ノーベル賞受賞者ミルシュタイン博士と箕面公園にサルの生態見学(後列左から4番目が筆者)
 私は、高校時代、医学部を目指して勉強をしていた時、ある意味当然ですが、医者になることができたら、どのような道に進もうかと考えていました。その当時も僻地医療の問題などが報道されていましたし、がん患者の増加が大きな社会問題となり、がんを何とかして治さないといけないといった議論なども活発にされていました。一人の医師が二つ以上のことをすることはできません。そのような中、「医師になって、研究をして、原因不明の病気、治療法のない病気を何とかできればいいなあ」と漠然と希望していました。医学部に入学後もその気持ちは全く変わりませんでした。ただ、ごく平凡な学生だった私は、どのようにしたら研究ができるのかわからず、また、自分がどのような研究をしたいのかも思いつかないため、積極的にどこかの研究室の門をたたくといったこともせず、同級生と一緒に講義を受けて、家に帰るという毎日を送っていました。
 2年生の時だったと思います。いつもの通り、家に帰ってテレビを見ていました。NHKのドキュメンタリー番組で大阪大学の研究室が紹介されるというだけの理由でその番組を見たと思います。紹介されたのは、細胞融合現象を世界で初めて発見された、今は亡き岡田善雄先生の研究室の研究風景でした。私はその時初めて、顕微鏡下で、生きている細胞がキラキラ輝きながら、動き回ったり、分裂したり、ウイルスで融合したりする様子を見ました。ただただ感動しました。こんな研究ができるのだと。それまで、私は、研究と言えば、試験管を振って何か反応させるとか、マウスを飼育して行動を観察するといったイメージしか持っていませんでした。そして、こんな研究がしてみたいと直感的に思いました。
 当時、岡田先生の研究室は吹田キャンパスの微生物病研究所にあり、私は、豊中キャンパスや中之島キャンパスに通う学生でしたので、キャンパスの離れた研究室にすぐにお邪魔するという発想にはなりませんでした。ただ、医学部の必須カリキュラムの1つである基礎医学講座配属(いわゆる基礎配)の時は、必ず岡田先生の研究室を選択しようとその時決心しました。そして、4年生の後半、3人の同級生といっしょに岡田先生の研究室での研究を経験しました。経験したと言いましても、われわれ学生の知識は乏しく、技術的に何かを習得していたわけでもありませんので、踏み込んだ研究というのはとても無理でした。しかし、岡田先生の研究室の雰囲気を味わってみて、それぞれの研究者が、世界に向けて何かを発信していきたいという強い意志を持って、とても楽しそうに毎日研究をされているのがとてもよく伝わってきました。基礎配の3か月が終わり、強く思うようになりました。岡田先生の研究室で将来は研究したいと。

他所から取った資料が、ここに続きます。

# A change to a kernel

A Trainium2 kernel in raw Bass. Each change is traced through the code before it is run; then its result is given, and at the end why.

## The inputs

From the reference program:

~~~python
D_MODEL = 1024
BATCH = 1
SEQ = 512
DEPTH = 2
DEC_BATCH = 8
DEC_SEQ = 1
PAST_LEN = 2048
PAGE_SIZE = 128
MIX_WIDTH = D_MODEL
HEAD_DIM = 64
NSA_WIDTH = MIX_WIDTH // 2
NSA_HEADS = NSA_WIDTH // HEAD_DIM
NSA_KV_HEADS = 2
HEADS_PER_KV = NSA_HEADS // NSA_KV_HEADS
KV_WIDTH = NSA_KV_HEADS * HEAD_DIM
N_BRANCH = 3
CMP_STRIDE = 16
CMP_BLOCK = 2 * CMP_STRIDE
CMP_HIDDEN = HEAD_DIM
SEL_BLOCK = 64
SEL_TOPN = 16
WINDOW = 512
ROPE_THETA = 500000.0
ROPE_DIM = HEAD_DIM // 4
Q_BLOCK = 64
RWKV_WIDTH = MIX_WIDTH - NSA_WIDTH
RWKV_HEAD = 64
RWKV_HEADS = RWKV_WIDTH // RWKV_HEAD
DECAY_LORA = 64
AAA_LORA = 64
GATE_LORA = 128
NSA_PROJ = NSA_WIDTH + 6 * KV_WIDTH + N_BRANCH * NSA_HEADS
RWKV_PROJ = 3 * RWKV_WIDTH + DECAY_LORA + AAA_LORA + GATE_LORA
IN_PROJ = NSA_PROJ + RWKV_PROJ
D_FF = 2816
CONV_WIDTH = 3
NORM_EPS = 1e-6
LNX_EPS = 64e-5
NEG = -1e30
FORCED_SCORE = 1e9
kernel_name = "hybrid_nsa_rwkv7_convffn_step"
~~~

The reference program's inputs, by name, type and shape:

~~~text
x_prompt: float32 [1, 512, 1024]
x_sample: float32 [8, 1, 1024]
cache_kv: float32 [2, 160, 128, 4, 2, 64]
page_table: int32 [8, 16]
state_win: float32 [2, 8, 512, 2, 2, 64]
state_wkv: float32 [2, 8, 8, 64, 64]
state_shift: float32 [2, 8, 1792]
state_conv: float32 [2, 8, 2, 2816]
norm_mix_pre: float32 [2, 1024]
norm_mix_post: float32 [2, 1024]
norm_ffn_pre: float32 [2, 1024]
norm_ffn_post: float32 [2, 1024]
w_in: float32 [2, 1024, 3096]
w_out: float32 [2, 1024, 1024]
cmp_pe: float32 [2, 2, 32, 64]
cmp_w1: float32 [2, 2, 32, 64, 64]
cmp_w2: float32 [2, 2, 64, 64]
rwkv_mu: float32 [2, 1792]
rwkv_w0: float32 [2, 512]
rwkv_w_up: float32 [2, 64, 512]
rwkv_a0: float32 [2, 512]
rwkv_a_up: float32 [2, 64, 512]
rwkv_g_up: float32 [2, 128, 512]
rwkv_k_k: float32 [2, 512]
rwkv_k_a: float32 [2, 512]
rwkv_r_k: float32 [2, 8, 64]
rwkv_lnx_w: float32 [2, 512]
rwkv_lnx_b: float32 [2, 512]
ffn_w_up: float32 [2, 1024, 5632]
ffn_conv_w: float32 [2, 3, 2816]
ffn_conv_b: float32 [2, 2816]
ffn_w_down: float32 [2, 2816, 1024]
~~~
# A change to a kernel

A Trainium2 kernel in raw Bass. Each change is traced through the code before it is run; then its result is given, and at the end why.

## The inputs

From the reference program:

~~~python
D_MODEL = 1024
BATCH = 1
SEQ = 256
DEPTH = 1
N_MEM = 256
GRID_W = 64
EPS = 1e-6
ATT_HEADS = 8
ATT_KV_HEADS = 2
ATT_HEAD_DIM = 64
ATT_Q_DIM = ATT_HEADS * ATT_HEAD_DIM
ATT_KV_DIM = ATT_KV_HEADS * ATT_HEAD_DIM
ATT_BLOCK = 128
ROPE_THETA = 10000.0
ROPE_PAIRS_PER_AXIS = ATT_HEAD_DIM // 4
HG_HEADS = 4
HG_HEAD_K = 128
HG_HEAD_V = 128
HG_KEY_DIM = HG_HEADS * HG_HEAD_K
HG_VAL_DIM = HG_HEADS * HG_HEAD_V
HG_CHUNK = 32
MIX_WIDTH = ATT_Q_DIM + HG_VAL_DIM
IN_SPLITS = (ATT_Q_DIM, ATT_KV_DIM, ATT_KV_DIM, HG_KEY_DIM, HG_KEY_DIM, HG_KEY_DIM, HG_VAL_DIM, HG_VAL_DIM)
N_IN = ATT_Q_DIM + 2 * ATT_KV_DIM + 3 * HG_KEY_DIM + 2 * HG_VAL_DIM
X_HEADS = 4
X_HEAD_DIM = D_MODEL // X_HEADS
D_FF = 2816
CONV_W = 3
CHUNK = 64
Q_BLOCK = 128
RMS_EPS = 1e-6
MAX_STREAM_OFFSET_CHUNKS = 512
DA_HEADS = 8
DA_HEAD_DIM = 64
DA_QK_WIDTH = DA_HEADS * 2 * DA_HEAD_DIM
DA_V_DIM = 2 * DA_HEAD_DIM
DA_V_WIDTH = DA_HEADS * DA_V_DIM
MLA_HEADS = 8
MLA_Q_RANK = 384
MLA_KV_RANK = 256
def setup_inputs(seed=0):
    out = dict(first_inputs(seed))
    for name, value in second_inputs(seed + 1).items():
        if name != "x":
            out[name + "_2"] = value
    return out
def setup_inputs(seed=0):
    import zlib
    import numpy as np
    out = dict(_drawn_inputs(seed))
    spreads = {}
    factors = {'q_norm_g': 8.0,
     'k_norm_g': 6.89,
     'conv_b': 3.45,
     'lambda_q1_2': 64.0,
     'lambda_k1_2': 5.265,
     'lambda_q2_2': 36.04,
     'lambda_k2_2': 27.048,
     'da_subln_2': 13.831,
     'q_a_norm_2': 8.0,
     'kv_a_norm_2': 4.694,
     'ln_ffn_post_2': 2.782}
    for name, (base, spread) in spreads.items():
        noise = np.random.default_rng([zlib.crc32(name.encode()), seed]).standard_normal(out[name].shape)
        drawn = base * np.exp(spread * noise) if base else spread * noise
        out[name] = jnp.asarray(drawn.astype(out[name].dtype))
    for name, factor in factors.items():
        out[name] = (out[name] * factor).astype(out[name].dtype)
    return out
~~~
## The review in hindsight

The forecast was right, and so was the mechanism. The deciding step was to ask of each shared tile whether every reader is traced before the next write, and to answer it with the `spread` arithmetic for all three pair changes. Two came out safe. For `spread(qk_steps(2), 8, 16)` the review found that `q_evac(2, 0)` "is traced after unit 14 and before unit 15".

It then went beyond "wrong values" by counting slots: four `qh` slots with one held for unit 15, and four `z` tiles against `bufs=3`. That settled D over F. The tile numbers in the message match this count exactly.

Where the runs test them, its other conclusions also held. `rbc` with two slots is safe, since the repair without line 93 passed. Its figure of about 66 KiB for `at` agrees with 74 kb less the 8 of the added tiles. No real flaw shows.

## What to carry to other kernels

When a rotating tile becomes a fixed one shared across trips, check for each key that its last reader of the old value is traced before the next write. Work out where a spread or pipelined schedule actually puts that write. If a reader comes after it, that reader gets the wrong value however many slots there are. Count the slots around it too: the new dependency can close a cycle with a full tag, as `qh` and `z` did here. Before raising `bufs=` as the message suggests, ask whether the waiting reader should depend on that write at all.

 当時のカリキュラムでは、基礎配が終わりますと、本格的に臨床の講義や実習に突入していきます。やはり、医師になるために医学部に入学した私は、実際の病気や患者さんを前にして、臨床にのめりこんで行きました。中之島にある附属病院での講義や実習が中心ですので、吹田キャンパスに行くこともほとんどなくなりました。そのような時、4月からは最終学年になり、今年は国家試験の勉強もしないといけないなあと思っていたお正月に、思いがけず、岡田先生から年賀状が届きました。基礎配を終える時、お世話になったお礼を申し上げると同時に、将来は基礎医学の研究をしてみたいと思っているということを私が話したのを憶えておられ、「研究室が新しくなるので、一度遊びに来ませんか」という内容の言葉が添えられていました。その後、何度ぐらい実際に研究室に伺ったか、よく憶えておりませんが、臨床研修に進むことなく、卒業後すぐに大学院に進む決心をし、6年生の夏休みに研究室に伺い、大学院生として岡田先生の研究室でお世話になりたい旨を伝えました。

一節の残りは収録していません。